Menumbuhkan Jiwa Pemaaf Dalam Diri

Pelatihan Sdm

Menumbuhkan Jiwa Pemaaf Dalam Diri

 

Marah membuat kita dapat bertahan untuk menghadapi berbagai situasi. Ketika dapat memanajemen marah secara konstruktif (Constructive Anger Management), serta tidak menyakiti, maka akan memberikan hasil yang positif seperti mengekspresikan emosi yang penting, mengidentifikasi permasalahan, upaya menangani kekhawatiran, dan memotivasi munculnya perilaku yang efektif. Dengan melatih kemampuan mengendalikan rasa marah, diharapkan nantinya dapat menurunkan intensitas dan frekuensi rasa marah, dan meningkatkan kemampuan untuk mengenali dan mengekspresikan marah secara tepat. Penting bagi individu untuk dapat meningkatkan kesadaran terhadap perilaku marah pada diri sendiri, termasuk mengetahui apa penyebab kemarahan. Diharapkan sebagai individu, dapat menjadi seseorang yang mampu mengatasi perasaan marah dengan cara yang konstruktif sehingga dapat meningkatkan fungsi kesehariannya.
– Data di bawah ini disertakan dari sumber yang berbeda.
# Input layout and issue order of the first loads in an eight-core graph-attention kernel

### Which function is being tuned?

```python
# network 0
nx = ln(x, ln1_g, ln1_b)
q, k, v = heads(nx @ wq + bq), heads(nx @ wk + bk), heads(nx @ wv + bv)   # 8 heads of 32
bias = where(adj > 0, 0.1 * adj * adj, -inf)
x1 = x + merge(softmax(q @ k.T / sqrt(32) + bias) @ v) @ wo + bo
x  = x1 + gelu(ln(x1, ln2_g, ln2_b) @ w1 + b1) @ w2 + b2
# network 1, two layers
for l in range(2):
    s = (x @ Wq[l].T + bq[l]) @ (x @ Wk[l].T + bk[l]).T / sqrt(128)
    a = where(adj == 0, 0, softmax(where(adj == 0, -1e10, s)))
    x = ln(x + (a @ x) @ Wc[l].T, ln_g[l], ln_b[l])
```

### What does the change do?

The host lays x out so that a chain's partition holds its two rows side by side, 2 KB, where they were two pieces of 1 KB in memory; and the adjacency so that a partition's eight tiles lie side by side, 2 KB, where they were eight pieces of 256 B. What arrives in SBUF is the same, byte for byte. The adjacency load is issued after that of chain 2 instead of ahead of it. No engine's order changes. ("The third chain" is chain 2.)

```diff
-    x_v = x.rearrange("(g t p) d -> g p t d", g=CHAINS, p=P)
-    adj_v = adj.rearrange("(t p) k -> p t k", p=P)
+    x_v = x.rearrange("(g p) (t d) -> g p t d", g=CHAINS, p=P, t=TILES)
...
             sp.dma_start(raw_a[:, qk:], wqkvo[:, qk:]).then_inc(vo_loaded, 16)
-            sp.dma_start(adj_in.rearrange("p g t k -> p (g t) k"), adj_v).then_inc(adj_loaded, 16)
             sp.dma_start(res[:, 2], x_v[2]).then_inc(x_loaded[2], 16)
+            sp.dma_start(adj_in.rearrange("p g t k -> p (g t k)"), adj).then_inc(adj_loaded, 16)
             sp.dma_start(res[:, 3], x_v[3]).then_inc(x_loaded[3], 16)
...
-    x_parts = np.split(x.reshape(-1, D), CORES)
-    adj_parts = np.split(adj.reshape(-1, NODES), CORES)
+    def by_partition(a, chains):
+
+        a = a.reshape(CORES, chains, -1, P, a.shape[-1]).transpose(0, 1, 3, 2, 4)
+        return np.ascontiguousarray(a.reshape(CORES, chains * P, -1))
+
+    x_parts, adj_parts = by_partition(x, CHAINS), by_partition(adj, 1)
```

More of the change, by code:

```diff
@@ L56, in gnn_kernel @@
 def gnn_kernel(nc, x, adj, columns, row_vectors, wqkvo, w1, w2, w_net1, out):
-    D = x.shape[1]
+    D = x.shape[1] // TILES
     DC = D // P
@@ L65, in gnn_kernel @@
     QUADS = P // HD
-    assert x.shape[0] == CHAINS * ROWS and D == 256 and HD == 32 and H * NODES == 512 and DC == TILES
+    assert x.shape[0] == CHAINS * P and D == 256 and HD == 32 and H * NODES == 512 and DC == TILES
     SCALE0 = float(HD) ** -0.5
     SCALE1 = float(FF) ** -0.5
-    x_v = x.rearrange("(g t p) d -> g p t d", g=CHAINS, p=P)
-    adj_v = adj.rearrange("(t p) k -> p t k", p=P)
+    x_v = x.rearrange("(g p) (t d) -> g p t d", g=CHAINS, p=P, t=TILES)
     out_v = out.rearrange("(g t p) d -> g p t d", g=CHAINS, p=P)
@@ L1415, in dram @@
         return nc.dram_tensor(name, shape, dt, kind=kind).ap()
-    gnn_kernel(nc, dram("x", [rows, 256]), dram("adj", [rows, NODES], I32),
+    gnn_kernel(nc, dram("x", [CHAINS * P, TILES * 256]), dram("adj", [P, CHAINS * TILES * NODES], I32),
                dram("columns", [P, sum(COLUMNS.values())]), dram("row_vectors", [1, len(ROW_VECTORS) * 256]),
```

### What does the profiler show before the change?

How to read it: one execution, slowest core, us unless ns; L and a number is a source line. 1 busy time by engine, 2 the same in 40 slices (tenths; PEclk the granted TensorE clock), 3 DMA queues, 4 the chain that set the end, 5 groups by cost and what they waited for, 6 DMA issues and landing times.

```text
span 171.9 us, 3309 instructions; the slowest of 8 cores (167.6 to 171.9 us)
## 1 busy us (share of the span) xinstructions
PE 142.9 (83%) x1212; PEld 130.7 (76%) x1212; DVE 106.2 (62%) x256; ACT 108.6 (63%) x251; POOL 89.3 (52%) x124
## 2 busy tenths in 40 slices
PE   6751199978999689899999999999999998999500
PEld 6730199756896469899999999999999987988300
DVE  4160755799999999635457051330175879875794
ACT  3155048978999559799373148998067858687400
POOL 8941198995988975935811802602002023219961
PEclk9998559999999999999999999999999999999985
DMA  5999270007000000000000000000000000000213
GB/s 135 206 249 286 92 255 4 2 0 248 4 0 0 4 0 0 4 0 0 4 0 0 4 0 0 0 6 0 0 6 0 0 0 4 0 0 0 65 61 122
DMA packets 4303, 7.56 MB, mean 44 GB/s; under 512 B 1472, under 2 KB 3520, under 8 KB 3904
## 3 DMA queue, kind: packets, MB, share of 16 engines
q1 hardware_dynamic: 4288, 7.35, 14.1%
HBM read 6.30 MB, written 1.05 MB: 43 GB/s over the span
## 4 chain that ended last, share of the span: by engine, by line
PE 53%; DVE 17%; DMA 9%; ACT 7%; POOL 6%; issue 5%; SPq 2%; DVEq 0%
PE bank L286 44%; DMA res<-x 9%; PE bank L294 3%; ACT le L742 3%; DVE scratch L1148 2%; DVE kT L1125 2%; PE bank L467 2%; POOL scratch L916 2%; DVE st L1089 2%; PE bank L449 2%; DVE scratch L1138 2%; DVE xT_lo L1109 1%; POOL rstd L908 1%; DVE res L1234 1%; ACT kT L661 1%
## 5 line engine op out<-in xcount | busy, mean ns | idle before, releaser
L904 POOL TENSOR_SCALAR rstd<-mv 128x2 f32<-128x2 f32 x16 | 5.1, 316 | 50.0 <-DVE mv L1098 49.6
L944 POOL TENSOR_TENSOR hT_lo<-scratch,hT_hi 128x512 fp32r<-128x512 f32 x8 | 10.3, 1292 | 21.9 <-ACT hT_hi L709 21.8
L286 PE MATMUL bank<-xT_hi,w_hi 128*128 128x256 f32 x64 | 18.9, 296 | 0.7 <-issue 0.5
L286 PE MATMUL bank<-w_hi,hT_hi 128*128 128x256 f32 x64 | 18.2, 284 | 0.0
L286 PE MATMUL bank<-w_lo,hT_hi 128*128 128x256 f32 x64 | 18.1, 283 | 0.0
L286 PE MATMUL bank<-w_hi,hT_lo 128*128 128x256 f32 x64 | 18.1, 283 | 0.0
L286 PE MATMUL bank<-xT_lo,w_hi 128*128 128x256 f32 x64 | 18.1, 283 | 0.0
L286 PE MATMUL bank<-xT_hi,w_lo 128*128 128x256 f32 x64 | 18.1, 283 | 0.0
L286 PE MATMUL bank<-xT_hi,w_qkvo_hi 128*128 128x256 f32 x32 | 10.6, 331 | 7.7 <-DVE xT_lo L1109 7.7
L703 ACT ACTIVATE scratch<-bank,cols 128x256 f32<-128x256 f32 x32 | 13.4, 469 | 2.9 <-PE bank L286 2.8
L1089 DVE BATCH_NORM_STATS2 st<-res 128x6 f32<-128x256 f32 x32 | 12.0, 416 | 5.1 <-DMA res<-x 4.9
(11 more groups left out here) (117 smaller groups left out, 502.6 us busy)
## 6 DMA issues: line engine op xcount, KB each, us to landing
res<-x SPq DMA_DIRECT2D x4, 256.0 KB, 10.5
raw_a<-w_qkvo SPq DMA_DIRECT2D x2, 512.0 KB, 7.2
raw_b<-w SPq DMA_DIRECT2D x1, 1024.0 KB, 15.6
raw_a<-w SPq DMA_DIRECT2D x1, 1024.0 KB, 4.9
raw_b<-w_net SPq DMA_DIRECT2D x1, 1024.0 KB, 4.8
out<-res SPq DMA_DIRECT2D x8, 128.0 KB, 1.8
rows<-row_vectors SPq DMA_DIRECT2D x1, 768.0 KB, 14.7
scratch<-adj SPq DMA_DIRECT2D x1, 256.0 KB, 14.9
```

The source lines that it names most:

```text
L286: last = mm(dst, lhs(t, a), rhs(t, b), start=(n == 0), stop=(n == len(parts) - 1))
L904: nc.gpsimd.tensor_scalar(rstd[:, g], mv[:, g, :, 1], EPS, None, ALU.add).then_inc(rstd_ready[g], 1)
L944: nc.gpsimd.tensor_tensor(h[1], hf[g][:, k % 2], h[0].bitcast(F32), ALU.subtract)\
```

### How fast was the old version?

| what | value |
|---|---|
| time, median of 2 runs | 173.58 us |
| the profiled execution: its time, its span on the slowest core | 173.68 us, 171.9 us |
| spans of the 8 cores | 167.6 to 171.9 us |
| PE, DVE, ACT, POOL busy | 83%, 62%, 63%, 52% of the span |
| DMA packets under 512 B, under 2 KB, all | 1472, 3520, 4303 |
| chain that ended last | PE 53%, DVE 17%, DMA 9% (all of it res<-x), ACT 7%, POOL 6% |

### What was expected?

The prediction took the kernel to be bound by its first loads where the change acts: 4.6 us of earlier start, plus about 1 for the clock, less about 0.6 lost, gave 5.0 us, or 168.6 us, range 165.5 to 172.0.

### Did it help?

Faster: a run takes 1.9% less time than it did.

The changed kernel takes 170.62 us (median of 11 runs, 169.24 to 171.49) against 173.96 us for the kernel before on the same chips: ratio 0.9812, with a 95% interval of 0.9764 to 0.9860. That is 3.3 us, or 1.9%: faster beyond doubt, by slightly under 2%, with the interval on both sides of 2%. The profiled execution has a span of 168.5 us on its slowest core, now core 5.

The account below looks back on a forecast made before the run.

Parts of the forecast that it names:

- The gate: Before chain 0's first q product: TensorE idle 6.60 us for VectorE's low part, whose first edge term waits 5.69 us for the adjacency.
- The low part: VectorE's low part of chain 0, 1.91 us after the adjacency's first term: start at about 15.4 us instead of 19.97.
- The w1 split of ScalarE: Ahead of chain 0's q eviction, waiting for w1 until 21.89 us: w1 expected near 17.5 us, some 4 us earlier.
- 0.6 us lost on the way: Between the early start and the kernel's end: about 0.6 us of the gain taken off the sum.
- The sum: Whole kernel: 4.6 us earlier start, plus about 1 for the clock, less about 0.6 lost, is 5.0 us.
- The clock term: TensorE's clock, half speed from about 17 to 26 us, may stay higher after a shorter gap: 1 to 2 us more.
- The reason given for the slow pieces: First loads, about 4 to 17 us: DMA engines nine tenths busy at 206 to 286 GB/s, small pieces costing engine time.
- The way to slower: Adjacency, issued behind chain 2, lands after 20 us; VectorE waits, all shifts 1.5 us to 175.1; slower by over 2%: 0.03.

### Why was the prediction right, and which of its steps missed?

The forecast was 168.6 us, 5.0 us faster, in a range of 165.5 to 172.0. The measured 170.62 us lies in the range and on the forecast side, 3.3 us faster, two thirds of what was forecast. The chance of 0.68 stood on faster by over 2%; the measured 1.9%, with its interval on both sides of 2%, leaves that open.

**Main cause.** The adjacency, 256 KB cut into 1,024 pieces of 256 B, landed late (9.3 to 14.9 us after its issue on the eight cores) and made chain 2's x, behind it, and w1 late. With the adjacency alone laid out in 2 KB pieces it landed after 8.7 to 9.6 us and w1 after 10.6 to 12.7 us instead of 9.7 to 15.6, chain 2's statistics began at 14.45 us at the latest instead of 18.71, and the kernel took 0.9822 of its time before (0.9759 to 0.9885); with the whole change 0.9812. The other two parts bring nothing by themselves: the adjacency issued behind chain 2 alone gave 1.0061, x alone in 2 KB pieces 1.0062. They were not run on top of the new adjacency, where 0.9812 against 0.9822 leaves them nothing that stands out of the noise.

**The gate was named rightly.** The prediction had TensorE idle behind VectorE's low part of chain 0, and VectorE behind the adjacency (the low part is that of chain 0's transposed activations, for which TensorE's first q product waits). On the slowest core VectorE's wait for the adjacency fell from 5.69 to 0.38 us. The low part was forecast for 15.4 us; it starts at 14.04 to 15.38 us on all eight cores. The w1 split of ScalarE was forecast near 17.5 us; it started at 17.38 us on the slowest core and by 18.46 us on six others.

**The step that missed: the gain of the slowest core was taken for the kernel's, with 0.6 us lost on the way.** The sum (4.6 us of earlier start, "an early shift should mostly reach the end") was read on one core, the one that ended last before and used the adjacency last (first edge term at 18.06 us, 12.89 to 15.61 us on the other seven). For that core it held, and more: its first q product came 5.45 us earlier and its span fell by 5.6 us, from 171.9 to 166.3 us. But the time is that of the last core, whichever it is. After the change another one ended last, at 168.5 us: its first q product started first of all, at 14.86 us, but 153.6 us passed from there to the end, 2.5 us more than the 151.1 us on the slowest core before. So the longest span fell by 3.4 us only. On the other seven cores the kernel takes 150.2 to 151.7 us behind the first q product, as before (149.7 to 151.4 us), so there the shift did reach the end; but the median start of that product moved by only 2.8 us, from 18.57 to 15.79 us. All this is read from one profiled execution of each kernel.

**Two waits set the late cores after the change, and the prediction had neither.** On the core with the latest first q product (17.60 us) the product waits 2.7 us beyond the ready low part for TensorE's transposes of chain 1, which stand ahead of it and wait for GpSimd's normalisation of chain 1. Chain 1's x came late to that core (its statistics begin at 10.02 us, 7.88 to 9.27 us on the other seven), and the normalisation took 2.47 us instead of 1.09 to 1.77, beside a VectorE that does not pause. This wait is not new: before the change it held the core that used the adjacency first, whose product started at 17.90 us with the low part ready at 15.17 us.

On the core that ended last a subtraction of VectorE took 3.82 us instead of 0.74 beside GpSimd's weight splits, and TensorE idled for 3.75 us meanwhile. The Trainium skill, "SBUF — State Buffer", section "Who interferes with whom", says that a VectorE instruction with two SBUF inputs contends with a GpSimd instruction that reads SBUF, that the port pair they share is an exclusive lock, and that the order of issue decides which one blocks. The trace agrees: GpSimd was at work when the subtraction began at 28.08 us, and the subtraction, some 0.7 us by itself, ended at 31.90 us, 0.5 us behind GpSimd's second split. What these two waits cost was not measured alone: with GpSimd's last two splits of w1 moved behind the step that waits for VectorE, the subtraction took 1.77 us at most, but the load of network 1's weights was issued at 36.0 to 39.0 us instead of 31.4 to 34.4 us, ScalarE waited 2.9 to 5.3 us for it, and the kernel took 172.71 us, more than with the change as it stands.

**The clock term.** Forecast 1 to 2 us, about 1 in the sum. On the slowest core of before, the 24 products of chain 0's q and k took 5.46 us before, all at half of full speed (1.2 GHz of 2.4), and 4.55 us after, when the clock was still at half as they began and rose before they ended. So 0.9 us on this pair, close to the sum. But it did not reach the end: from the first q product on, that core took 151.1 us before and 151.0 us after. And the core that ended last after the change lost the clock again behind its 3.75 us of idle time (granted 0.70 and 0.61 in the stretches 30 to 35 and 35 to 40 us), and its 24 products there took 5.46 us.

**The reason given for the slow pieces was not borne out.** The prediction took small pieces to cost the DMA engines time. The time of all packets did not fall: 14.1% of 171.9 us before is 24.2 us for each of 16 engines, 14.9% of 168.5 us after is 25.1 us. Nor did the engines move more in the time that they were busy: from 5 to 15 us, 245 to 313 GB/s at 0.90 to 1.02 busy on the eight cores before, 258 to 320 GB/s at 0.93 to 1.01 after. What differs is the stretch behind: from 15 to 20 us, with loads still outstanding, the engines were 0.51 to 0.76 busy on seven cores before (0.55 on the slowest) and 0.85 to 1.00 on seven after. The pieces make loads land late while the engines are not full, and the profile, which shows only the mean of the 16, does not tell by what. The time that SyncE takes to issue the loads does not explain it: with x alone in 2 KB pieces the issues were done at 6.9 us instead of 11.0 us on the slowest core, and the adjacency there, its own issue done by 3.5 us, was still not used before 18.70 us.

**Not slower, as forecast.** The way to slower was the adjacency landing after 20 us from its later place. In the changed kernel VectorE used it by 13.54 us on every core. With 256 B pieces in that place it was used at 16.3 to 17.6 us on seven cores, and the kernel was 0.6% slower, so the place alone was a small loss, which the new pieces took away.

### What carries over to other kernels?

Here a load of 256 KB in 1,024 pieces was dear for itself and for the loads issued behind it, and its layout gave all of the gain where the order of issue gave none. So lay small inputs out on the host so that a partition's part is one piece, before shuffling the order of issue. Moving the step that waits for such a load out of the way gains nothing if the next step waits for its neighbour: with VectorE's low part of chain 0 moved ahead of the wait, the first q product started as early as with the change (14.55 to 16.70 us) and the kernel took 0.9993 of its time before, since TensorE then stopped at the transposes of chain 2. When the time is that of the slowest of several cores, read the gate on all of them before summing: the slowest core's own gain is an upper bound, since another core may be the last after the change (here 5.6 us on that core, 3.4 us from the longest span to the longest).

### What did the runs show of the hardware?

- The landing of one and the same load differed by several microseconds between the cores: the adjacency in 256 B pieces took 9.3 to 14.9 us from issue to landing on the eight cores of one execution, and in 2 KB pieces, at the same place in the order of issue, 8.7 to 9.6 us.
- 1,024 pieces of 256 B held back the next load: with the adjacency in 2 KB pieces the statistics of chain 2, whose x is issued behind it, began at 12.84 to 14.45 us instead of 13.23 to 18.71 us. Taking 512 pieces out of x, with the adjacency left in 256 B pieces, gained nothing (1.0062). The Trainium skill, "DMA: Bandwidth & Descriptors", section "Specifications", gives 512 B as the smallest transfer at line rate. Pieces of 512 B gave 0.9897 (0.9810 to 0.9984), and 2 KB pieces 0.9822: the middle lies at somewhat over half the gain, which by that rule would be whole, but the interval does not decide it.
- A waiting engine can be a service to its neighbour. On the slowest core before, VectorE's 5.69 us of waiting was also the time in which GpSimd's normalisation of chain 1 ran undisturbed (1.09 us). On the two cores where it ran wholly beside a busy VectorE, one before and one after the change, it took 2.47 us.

Salah satu tanda orang yang mulai dapat mengendalikan rasa marah adalah apabila ia dapat menunjukkan rasa hormat (respect) terhadap orang lain dan perasaan mereka. Marah adalah emosi yang wajar, namun marah menjadi permasalahan ketika terjadi terlalu intens, terlalu sering dan tidak tepat dalam mengekspresikannya. Merasakan marah terlalu sering dan intens dapat memengaruhi kesehatan fisik. Apabila marah terjadi dalam waktu yang lama, maka ada bagian dari sistem saraf yang bekerja sepanjang waktu, tekanan pada tubuh memungkinkan munculnya masalah kesehatan lainnya. Dalam menjalani hidup ini, selain ada rasa marah, kita juga dihadapkan dengan dua pilihan yaitu : disakiti atau menyakiti dan disinggung atau menyinggung. Pada saat kita menyakiti atau menyinggung orang, kita merasa tidak ada beban, tetapi ini tentu akan membuat orang lain menjadi marah terhadap kita. Tapi pada saat kita disakiti atau disinggung orang, kita akan merasa sakit hati dan tidak ada keinginan untuk memaafkan.

Jika sudah timbul rasa marah terhadap perilaku orang lain terhadap kita yang telah menyinggung atau menyakiti kita, tentu timbul perasaan dendam dalam diri kita. Padahal tidak memaafkan dan ada rasa dendam itu dapat pula mengganggu kesehatan. Semua orang tahu akan pentingnya kesehatan. Untuk mewujudkan hidup sehat, orang tidak segan-segan untuk mengeluarkan uang ratusan bahkan jutaan rupiah. Padahal untuk menjadi sehat kuncinya hanya satu, jadilah pemaaf (hindari sifat marah ataupun dendam). Bersabar dan memaafkan kesalahan yang diperbuat orang lain bukanlah perkara yang mudah, namun perlu kita tanamkan sikap mudah memaafkan pada diri kita.

Beberapa hal yang harus kita lakukan untuk dapat menumbuhkan jiwa pemaaf dalam diri, antara lain :

  1. Meyakini bahwa perbuatan orang lain kepada kita merupakan takdir yang sudah ditetapkan kepada kita. Tidaklah kita ditimpakan suatu musibah, melebihi batas kemampuan kita.
  2. Mengingat kembali bahwa kita banyak melakukan perbuatan dosa. Dan musibah seseorang terjadi juga karena disebabkan oleh dosa-dosa kita. Ini merupakan pengingat bagi kita yang banyak melakukan dosa.
  3. Menanamkan pada diri bahwa bersabar dan memaafkan kesalahan orang lain akan mendatangkan pahala yang sangat besar.

Menanamkan di jiwa sebuah prinsip bahwa balasan itu tergantung bentuk perbuatannya. Menyadari bahwa kita adalah orang yang banyak berbuat dosa, baik itu disebabkan oleh hati kita, lisan kita maupun anggota badan kita berupa perilaku, baik kita sadari maupun yang tidak kita sadari.